◆ **Your objective**
Copy the full listing exactly, word for word.

◆ **Task inputs**

----

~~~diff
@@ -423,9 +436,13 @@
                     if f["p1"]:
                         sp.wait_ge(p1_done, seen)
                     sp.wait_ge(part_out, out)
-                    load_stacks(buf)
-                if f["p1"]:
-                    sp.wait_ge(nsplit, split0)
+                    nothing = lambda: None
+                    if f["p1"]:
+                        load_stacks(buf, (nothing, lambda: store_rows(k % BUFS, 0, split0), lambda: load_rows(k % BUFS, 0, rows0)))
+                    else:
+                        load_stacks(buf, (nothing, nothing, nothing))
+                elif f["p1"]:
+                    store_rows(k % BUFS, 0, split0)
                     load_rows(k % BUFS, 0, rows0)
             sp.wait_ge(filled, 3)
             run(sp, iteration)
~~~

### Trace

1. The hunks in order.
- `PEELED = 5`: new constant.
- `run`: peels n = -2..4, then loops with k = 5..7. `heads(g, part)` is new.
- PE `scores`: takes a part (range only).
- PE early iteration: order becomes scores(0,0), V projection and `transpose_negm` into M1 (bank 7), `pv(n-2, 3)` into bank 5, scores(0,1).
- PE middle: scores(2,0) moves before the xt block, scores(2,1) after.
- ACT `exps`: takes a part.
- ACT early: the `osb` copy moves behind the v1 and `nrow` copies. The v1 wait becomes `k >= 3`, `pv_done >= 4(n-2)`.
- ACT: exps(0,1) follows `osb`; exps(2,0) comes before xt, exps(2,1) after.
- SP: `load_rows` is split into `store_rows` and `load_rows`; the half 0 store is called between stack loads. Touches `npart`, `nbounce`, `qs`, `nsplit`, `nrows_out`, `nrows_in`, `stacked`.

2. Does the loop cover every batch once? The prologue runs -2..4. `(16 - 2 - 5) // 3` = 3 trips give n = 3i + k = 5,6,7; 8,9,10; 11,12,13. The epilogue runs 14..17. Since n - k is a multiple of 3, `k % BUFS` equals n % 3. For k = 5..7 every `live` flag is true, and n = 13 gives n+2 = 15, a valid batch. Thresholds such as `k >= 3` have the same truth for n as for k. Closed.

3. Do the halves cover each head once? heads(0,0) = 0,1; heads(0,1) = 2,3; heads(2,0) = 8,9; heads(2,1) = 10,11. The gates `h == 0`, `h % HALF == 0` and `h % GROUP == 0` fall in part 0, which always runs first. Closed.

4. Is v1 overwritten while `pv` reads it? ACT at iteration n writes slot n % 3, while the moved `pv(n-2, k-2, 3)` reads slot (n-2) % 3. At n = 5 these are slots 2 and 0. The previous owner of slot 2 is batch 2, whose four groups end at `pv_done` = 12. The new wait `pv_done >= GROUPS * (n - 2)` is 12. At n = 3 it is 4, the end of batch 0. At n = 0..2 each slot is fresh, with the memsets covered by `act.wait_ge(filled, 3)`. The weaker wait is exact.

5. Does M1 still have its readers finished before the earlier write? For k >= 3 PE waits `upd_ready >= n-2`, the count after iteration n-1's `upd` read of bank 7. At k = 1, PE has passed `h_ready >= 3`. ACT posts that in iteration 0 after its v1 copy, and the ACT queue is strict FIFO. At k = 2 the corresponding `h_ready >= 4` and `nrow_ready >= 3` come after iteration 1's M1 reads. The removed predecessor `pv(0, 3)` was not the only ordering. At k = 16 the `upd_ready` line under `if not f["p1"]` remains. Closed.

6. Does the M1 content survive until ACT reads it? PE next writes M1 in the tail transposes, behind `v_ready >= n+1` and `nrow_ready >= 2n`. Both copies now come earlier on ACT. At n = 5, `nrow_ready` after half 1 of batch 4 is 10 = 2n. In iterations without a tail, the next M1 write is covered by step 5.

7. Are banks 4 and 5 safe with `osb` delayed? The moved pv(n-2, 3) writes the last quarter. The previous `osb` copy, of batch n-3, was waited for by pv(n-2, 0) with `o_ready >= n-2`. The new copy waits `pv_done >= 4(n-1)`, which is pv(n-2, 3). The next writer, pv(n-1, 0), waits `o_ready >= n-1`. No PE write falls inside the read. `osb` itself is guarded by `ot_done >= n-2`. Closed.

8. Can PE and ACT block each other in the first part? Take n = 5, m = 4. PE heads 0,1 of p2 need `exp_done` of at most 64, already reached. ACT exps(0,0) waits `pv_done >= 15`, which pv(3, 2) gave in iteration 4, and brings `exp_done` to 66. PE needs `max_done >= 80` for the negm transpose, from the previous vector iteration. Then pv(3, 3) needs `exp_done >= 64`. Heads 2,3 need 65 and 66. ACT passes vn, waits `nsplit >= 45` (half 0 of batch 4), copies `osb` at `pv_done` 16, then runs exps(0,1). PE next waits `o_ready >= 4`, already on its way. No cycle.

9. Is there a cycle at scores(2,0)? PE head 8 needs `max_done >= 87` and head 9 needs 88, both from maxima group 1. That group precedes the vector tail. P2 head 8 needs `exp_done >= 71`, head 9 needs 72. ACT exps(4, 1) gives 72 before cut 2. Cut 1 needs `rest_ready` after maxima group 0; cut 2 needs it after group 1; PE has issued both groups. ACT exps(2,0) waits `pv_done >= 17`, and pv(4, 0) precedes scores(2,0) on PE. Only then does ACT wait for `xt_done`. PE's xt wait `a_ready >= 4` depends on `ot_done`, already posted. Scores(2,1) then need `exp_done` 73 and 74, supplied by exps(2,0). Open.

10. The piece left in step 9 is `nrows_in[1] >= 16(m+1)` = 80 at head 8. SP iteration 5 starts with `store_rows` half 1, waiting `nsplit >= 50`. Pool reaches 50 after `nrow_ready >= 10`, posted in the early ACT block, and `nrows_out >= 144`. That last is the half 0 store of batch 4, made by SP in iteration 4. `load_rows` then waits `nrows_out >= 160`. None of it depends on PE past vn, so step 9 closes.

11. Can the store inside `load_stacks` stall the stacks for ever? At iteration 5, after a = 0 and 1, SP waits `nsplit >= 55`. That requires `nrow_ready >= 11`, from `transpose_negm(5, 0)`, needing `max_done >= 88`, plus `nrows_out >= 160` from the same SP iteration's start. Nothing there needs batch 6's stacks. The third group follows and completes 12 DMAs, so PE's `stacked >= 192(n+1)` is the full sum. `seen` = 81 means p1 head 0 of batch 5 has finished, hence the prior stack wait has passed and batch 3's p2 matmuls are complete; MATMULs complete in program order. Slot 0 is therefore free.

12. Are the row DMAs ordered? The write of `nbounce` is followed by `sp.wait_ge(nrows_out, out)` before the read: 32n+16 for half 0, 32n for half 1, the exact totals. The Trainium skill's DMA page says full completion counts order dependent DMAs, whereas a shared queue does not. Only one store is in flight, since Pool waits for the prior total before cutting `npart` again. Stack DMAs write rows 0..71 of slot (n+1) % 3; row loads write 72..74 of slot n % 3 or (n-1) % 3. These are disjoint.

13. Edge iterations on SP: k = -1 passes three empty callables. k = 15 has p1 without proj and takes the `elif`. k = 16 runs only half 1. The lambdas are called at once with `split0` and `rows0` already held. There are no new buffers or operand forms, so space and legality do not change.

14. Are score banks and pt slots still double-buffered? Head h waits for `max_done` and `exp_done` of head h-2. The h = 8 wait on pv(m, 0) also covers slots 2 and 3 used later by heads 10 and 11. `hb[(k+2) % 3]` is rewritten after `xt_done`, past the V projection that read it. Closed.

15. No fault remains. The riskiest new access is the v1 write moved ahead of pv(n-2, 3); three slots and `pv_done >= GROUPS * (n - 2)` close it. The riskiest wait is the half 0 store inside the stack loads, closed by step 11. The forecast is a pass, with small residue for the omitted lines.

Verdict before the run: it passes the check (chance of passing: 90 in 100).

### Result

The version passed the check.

----

◆ **Reply to the exercise**
~~~diff
@@ -423,9 +436,13 @@
                     if f["p1"]:
                         sp.wait_ge(p1_done, seen)
                     sp.wait_ge(part_out, out)
-                    load_stacks(buf)
-                if f["p1"]:
-                    sp.wait_ge(nsplit, split0)
+                    nothing = lambda: None
+                    if f["p1"]:
+                        load_stacks(buf, (nothing, lambda: store_rows(k % BUFS, 0, split0), lambda: load_rows(k % BUFS, 0, rows0)))
+                    else:
+                        load_stacks(buf, (nothing, nothing, nothing))
+                elif f["p1"]:
+                    store_rows(k % BUFS, 0, split0)
                     load_rows(k % BUFS, 0, rows0)
             sp.wait_ge(filled, 3)
             run(sp, iteration)
~~~

### Trace

1. The hunks in order.
- `PEELED = 5`: new constant.
- `run`: peels n = -2..4, then loops with k = 5..7. `heads(g, part)` is new.
- PE `scores`: takes a part (range only).
- PE early iteration: order becomes scores(0,0), V projection and `transpose_negm` into M1 (bank 7), `pv(n-2, 3)` into bank 5, scores(0,1).
- PE middle: scores(2,0) moves before the xt block, scores(2,1) after.
- ACT `exps`: takes a part.
- ACT early: the `osb` copy moves behind the v1 and `nrow` copies. The v1 wait becomes `k >= 3`, `pv_done >= 4(n-2)`.
- ACT: exps(0,1) follows `osb`; exps(2,0) comes before xt, exps(2,1) after.
- SP: `load_rows` is split into `store_rows` and `load_rows`; the half 0 store is called between stack loads. Touches `npart`, `nbounce`, `qs`, `nsplit`, `nrows_out`, `nrows_in`, `stacked`.

2. Does the loop cover every batch once? The prologue runs -2..4. `(16 - 2 - 5) // 3` = 3 trips give n = 3i + k = 5,6,7; 8,9,10; 11,12,13. The epilogue runs 14..17. Since n - k is a multiple of 3, `k % BUFS` equals n % 3. For k = 5..7 every `live` flag is true, and n = 13 gives n+2 = 15, a valid batch. Thresholds such as `k >= 3` have the same truth for n as for k. Closed.

3. Do the halves cover each head once? heads(0,0) = 0,1; heads(0,1) = 2,3; heads(2,0) = 8,9; heads(2,1) = 10,11. The gates `h == 0`, `h % HALF == 0` and `h % GROUP == 0` fall in part 0, which always runs first. Closed.

4. Is v1 overwritten while `pv` reads it? ACT at iteration n writes slot n % 3, while the moved `pv(n-2, k-2, 3)` reads slot (n-2) % 3. At n = 5 these are slots 2 and 0. The previous owner of slot 2 is batch 2, whose four groups end at `pv_done` = 12. The new wait `pv_done >= GROUPS * (n - 2)` is 12. At n = 3 it is 4, the end of batch 0. At n = 0..2 each slot is fresh, with the memsets covered by `act.wait_ge(filled, 3)`. The weaker wait is exact.

5. Does M1 still have its readers finished before the earlier write? For k >= 3 PE waits `upd_ready >= n-2`, the count after iteration n-1's `upd` read of bank 7. At k = 1, PE has passed `h_ready >= 3`. ACT posts that in iteration 0 after its v1 copy, and the ACT queue is strict FIFO. At k = 2 the corresponding `h_ready >= 4` and `nrow_ready >= 3` come after iteration 1's M1 reads. The removed predecessor `pv(0, 3)` was not the only ordering. At k = 16 the `upd_ready` line under `if not f["p1"]` remains. Closed.

6. Does the M1 content survive until ACT reads it? PE next writes M1 in the tail transposes, behind `v_ready >= n+1` and `nrow_ready >= 2n`. Both copies now come earlier on ACT. At n = 5, `nrow_ready` after half 1 of batch 4 is 10 = 2n. In iterations without a tail, the next M1 write is covered by step 5.

7. Are banks 4 and 5 safe with `osb` delayed? The moved pv(n-2, 3) writes the last quarter. The previous `osb` copy, of batch n-3, was waited for by pv(n-2, 0) with `o_ready >= n-2`. The new copy waits `pv_done >= 4(n-1)`, which is pv(n-2, 3). The next writer, pv(n-1, 0), waits `o_ready >= n-1`. No PE write falls inside the read. `osb` itself is guarded by `ot_done >= n-2`. Closed.

8. Can PE and ACT block each other in the first part? Take n = 5, m = 4. PE heads 0,1 of p2 need `exp_done` of at most 64, already reached. ACT exps(0,0) waits `pv_done >= 15`, which pv(3, 2) gave in iteration 4, and brings `exp_done` to 66. PE needs `max_done >= 80` for the negm transpose, from the previous vector iteration. Then pv(3, 3) needs `exp_done >= 64`. Heads 2,3 need 65 and 66. ACT passes vn, waits `nsplit >= 45` (half 0 of batch 4), copies `osb` at `pv_done` 16, then runs exps(0,1). PE next waits `o_ready >= 4`, already on its way. No cycle.

9. Is there a cycle at scores(2,0)? PE head 8 needs `max_done >= 87` and head 9 needs 88, both from maxima group 1. That group precedes the vector tail. P2 head 8 needs `exp_done >= 71`, head 9 needs 72. ACT exps(4, 1) gives 72 before cut 2. Cut 1 needs `rest_ready` after maxima group 0; cut 2 needs it after group 1; PE has issued both groups. ACT exps(2,0) waits `pv_done >= 17`, and pv(4, 0) precedes scores(2,0) on PE. Only then does ACT wait for `xt_done`. PE's xt wait `a_ready >= 4` depends on `ot_done`, already posted. Scores(2,1) then need `exp_done` 73 and 74, supplied by exps(2,0). Open.

10. The piece left in step 9 is `nrows_in[1] >= 16(m+1)` = 80 at head 8. SP iteration 5 starts with `store_rows` half 1, waiting `nsplit >= 50`. Pool reaches 50 after `nrow_ready >= 10`, posted in the early ACT block, and `nrows_out >= 144`. That last is the half 0 store of batch 4, made by SP in iteration 4. `load_rows` then waits `nrows_out >= 160`. None of it depends on PE past vn, so step 9 closes.

11. Can the store inside `load_stacks` stall the stacks for ever? At iteration 5, after a = 0 and 1, SP waits `nsplit >= 55`. That requires `nrow_ready >= 11`, from `transpose_negm(5, 0)`, needing `max_done >= 88`, plus `nrows_out >= 160` from the same SP iteration's start. Nothing there needs batch 6's stacks. The third group follows and completes 12 DMAs, so PE's `stacked >= 192(n+1)` is the full sum. `seen` = 81 means p1 head 0 of batch 5 has finished, hence the prior stack wait has passed and batch 3's p2 matmuls are complete; MATMULs complete in program order. Slot 0 is therefore free.

12. Are the row DMAs ordered? The write of `nbounce` is followed by `sp.wait_ge(nrows_out, out)` before the read: 32n+16 for half 0, 32n for half 1, the exact totals. The Trainium skill's DMA page says full completion counts order dependent DMAs, whereas a shared queue does not. Only one store is in flight, since Pool waits for the prior total before cutting `npart` again. Stack DMAs write rows 0..71 of slot (n+1) % 3; row loads write 72..74 of slot n % 3 or (n-1) % 3. These are disjoint.

13. Edge iterations on SP: k = -1 passes three empty callables. k = 15 has p1 without proj and takes the `elif`. k = 16 runs only half 1. The lambdas are called at once with `split0` and `rows0` already held. There are no new buffers or operand forms, so space and legality do not change.

14. Are score banks and pt slots still double-buffered? Head h waits for `max_done` and `exp_done` of head h-2. The h = 8 wait on pv(m, 0) also covers slots 2 and 3 used later by heads 10 and 11. `hb[(k+2) % 3]` is rewritten after `xt_done`, past the V projection that read it. Closed.

15. No fault remains. The riskiest new access is the v1 write moved ahead of pv(n-2, 3); three slots and `pv_done >= GROUPS * (n - 2)` close it. The riskiest wait is the half 0 store inside the stack loads, closed by step 11. The forecast is a pass, with small residue for the omitted lines.

Verdict before the run: it passes the check (chance of passing: 90 in 100).

### Result

The version passed the check.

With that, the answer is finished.